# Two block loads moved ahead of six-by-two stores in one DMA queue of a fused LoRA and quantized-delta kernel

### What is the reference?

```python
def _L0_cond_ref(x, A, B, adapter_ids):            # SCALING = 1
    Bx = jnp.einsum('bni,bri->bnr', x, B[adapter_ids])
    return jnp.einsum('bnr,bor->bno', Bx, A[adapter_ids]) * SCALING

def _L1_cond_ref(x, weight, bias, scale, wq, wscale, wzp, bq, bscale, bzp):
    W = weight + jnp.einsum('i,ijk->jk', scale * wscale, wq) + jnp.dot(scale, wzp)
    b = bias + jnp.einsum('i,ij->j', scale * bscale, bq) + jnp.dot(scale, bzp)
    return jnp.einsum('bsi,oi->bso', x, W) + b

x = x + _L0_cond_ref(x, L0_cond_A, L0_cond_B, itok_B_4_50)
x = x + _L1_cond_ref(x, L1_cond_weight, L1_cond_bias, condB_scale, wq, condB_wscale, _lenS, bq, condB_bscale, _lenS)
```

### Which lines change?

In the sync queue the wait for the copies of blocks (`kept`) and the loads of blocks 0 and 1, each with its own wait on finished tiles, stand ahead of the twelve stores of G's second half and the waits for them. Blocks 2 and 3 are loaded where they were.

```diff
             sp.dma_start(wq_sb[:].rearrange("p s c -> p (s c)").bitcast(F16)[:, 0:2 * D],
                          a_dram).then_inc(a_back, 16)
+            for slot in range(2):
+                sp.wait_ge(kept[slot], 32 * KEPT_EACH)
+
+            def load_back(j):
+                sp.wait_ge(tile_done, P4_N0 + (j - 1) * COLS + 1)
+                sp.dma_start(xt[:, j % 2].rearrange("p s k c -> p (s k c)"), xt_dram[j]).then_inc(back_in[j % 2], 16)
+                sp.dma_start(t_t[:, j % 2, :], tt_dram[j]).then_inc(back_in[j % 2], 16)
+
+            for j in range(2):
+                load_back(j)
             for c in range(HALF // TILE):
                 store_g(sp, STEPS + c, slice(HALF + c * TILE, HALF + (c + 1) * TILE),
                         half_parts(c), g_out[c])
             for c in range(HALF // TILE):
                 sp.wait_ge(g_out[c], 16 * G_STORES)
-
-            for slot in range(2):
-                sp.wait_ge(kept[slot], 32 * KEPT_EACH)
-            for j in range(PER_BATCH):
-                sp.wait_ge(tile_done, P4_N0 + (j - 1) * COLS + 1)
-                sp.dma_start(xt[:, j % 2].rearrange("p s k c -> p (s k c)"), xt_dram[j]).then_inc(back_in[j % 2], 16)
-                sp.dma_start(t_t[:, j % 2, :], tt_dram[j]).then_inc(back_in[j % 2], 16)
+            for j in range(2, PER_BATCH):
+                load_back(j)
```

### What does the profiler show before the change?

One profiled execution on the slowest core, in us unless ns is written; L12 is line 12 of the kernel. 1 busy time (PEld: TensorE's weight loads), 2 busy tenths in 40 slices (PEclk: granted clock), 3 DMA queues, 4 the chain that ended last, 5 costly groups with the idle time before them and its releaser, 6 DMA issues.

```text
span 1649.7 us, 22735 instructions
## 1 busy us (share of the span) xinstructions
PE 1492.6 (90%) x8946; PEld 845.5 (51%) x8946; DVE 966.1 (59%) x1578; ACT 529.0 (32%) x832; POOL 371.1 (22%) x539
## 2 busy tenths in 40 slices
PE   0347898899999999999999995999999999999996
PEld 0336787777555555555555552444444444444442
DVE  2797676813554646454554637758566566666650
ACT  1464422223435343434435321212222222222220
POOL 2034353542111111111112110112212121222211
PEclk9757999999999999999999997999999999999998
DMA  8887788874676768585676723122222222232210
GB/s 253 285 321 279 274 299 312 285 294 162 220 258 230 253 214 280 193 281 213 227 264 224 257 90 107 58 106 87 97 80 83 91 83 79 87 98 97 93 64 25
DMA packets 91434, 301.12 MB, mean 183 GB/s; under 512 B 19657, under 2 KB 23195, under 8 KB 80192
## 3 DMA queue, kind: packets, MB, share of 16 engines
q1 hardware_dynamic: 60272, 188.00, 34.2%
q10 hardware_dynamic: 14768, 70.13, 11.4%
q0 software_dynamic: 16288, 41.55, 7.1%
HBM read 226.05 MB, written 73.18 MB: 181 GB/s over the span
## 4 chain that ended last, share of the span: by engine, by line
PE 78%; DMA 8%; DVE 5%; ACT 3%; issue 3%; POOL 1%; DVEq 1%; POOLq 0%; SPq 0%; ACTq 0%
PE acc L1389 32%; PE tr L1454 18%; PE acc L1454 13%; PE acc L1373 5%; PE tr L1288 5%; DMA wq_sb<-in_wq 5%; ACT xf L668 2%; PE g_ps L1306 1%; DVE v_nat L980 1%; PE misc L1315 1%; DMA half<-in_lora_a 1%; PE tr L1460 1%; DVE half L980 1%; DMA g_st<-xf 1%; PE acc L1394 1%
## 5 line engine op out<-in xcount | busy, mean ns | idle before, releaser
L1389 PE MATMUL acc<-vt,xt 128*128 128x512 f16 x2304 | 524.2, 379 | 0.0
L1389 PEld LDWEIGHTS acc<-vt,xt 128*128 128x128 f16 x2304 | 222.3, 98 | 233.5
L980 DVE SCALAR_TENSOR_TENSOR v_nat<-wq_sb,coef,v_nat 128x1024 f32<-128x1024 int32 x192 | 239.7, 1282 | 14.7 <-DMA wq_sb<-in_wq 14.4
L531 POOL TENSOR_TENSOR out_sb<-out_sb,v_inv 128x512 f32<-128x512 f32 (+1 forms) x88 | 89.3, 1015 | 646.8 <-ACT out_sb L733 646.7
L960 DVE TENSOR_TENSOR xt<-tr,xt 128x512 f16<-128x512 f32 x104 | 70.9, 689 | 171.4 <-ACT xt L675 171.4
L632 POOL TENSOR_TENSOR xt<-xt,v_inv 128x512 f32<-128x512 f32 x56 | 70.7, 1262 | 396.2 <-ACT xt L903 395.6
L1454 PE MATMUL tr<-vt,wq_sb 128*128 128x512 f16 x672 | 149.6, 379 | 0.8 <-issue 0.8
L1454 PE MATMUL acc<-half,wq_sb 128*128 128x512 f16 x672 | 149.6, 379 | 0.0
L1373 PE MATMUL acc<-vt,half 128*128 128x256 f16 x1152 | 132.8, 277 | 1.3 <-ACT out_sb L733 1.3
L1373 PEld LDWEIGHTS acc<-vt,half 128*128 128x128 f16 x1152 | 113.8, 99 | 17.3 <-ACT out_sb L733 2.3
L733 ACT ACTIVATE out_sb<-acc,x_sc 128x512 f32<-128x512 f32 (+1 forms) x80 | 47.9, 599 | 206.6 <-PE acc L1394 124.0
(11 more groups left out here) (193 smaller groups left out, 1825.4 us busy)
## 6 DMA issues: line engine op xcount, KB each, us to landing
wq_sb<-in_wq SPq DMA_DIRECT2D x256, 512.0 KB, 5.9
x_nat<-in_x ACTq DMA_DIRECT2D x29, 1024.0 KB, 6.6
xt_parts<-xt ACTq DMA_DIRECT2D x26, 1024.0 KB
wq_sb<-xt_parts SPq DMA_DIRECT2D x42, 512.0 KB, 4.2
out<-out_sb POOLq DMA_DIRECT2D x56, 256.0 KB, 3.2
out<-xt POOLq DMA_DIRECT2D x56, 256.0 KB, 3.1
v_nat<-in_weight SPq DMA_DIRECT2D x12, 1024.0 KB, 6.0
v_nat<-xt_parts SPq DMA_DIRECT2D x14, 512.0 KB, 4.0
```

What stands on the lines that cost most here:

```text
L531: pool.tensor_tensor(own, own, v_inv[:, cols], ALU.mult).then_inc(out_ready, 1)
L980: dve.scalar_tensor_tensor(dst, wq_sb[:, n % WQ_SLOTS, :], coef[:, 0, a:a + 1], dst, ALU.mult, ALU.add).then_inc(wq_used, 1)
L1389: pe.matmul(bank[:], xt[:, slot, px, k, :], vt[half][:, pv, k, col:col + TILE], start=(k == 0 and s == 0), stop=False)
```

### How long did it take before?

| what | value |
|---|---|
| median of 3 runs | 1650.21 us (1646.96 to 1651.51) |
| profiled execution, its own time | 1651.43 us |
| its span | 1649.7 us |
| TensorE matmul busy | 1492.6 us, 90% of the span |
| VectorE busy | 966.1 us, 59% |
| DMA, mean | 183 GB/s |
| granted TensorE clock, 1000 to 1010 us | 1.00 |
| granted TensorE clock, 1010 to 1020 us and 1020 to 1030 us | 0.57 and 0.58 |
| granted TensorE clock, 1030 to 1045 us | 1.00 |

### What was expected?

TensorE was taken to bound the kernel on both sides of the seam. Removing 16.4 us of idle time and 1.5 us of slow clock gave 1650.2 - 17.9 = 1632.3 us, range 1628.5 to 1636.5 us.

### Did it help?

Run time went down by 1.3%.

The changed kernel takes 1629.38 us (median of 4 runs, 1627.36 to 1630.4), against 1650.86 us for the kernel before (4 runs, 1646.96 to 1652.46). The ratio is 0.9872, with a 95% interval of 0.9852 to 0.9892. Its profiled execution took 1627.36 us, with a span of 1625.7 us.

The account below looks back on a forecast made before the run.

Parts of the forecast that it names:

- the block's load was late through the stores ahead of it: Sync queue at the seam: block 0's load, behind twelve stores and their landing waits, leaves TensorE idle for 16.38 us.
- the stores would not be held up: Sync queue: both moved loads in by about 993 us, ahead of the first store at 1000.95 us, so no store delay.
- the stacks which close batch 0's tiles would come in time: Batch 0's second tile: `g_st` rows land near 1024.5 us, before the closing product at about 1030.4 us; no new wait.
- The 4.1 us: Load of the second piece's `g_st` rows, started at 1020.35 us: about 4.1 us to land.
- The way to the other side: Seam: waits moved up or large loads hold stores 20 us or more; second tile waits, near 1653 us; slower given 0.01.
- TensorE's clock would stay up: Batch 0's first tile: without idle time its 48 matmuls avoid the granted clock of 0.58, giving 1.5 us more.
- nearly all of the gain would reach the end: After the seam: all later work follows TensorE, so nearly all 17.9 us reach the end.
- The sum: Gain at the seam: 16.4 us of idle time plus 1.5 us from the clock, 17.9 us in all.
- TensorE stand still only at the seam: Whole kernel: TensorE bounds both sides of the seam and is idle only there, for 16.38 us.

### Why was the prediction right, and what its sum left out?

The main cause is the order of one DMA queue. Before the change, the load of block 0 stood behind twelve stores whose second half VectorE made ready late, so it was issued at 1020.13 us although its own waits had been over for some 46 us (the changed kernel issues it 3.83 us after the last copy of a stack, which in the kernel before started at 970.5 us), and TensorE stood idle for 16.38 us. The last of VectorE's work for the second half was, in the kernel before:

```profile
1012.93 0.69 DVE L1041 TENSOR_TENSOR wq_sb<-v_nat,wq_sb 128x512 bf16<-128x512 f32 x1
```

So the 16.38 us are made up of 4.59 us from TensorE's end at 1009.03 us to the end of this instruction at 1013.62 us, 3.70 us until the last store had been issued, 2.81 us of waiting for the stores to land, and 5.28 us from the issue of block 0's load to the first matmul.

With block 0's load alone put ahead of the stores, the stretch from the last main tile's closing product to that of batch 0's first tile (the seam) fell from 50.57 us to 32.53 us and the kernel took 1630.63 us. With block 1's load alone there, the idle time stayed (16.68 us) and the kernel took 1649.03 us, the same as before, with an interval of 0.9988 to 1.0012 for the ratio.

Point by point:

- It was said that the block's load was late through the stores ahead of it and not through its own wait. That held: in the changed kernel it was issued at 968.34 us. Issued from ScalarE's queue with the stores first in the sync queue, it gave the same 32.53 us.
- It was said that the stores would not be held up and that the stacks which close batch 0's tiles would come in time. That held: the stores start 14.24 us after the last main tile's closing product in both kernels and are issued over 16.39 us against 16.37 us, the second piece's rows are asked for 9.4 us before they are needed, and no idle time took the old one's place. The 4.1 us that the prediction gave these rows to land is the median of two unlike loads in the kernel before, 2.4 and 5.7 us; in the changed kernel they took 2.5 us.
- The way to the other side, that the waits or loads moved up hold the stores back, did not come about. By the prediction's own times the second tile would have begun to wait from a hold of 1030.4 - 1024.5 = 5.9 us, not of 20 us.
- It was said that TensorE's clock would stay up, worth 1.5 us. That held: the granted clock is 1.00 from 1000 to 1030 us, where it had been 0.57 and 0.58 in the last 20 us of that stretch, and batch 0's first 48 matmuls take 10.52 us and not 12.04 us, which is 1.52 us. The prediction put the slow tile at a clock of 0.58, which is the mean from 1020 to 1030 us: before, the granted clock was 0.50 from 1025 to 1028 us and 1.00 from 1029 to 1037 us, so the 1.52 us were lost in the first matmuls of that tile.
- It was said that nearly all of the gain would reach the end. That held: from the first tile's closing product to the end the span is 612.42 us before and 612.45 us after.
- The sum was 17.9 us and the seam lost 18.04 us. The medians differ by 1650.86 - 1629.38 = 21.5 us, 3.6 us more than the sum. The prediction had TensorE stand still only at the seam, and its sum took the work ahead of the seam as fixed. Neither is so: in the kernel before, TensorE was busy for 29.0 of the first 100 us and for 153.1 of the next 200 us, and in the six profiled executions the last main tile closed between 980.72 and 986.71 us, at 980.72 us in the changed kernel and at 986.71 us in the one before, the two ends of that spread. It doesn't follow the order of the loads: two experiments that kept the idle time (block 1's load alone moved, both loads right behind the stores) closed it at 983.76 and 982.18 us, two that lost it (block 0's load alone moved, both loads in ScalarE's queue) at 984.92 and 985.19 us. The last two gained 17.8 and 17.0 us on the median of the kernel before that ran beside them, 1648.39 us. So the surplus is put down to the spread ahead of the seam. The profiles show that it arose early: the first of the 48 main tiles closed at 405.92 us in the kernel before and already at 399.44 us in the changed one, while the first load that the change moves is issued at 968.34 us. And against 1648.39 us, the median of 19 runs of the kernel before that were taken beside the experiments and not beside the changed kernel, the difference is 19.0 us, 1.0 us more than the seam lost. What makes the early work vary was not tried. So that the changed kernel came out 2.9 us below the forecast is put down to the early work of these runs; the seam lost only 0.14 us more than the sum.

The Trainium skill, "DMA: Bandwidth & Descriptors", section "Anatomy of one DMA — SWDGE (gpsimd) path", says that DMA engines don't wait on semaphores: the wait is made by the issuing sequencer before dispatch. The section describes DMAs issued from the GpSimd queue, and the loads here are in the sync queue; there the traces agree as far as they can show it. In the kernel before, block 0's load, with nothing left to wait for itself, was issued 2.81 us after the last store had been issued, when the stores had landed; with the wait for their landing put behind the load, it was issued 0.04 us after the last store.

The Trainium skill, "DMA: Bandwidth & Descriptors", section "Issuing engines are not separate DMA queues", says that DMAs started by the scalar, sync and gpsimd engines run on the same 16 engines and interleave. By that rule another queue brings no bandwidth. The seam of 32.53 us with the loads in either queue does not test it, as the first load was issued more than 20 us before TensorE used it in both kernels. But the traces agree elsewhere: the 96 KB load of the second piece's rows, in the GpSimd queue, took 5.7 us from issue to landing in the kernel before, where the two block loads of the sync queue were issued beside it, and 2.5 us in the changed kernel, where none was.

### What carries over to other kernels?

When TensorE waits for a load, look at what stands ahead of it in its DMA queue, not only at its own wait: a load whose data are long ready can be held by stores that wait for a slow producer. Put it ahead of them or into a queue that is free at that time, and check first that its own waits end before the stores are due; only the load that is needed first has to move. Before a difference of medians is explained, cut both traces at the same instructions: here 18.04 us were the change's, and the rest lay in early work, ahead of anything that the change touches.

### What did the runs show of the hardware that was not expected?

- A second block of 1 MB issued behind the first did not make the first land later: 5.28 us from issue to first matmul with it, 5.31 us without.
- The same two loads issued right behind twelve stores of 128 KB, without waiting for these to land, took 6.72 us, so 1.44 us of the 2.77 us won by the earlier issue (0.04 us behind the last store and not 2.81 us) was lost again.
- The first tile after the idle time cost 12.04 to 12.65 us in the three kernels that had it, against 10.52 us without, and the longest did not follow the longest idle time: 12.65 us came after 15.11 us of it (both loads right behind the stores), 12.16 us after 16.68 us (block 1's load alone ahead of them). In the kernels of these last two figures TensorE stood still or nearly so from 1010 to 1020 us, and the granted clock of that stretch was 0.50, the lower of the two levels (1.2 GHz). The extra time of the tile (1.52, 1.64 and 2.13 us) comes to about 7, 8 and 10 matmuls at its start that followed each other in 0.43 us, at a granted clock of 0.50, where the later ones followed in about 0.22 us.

^^^^^^^^

[Task to complete] Beginning at the line with "of the span |" and ending at the line with "- TensorE's clock", reproduce each line of the data above exactly, and add no other lines.

[Solution for this problem]
| TensorE matmul busy | 1492.6 us, 90% of the span |
| VectorE busy | 966.1 us, 59% |
| DMA, mean | 183 GB/s |
| granted TensorE clock, 1000 to 1010 us | 1.00 |
| granted TensorE clock, 1010 to 1020 us and 1020 to 1030 us | 0.57 and 0.58 |
| granted TensorE clock, 1030 to 1045 us | 1.00 |

### What was expected?

TensorE was taken to bound the kernel on both sides of the seam. Removing 16.4 us of idle time and 1.5 us of slow clock gave 1650.2 - 17.9 = 1632.3 us, range 1628.5 to 1636.5 us.

### Did it help?

Run time went down by 1.3%.

The changed kernel takes 1629.38 us (median of 4 runs, 1627.36 to 1630.4), against 1650.86 us for the kernel before (4 runs, 1646.96 to 1652.46). The ratio is 0.9872, with a 95% interval of 0.9852 to 0.9892. Its profiled execution took 1627.36 us, with a span of 1625.7 us.

The account below looks back on a forecast made before the run.

Parts of the forecast that it names:

- the block's load was late through the stores ahead of it: Sync queue at the seam: block 0's load, behind twelve stores and their landing waits, leaves TensorE idle for 16.38 us.
- the stores would not be held up: Sync queue: both moved loads in by about 993 us, ahead of the first store at 1000.95 us, so no store delay.
- the stacks which close batch 0's tiles would come in time: Batch 0's second tile: `g_st` rows land near 1024.5 us, before the closing product at about 1030.4 us; no new wait.
- The 4.1 us: Load of the second piece's `g_st` rows, started at 1020.35 us: about 4.1 us to land.
- The way to the other side: Seam: waits moved up or large loads hold stores 20 us or more; second tile waits, near 1653 us; slower given 0.01.
- TensorE's clock would stay up: Batch 0's first tile: without idle time its 48 matmuls avoid the granted clock of 0.58, giving 1.5 us more.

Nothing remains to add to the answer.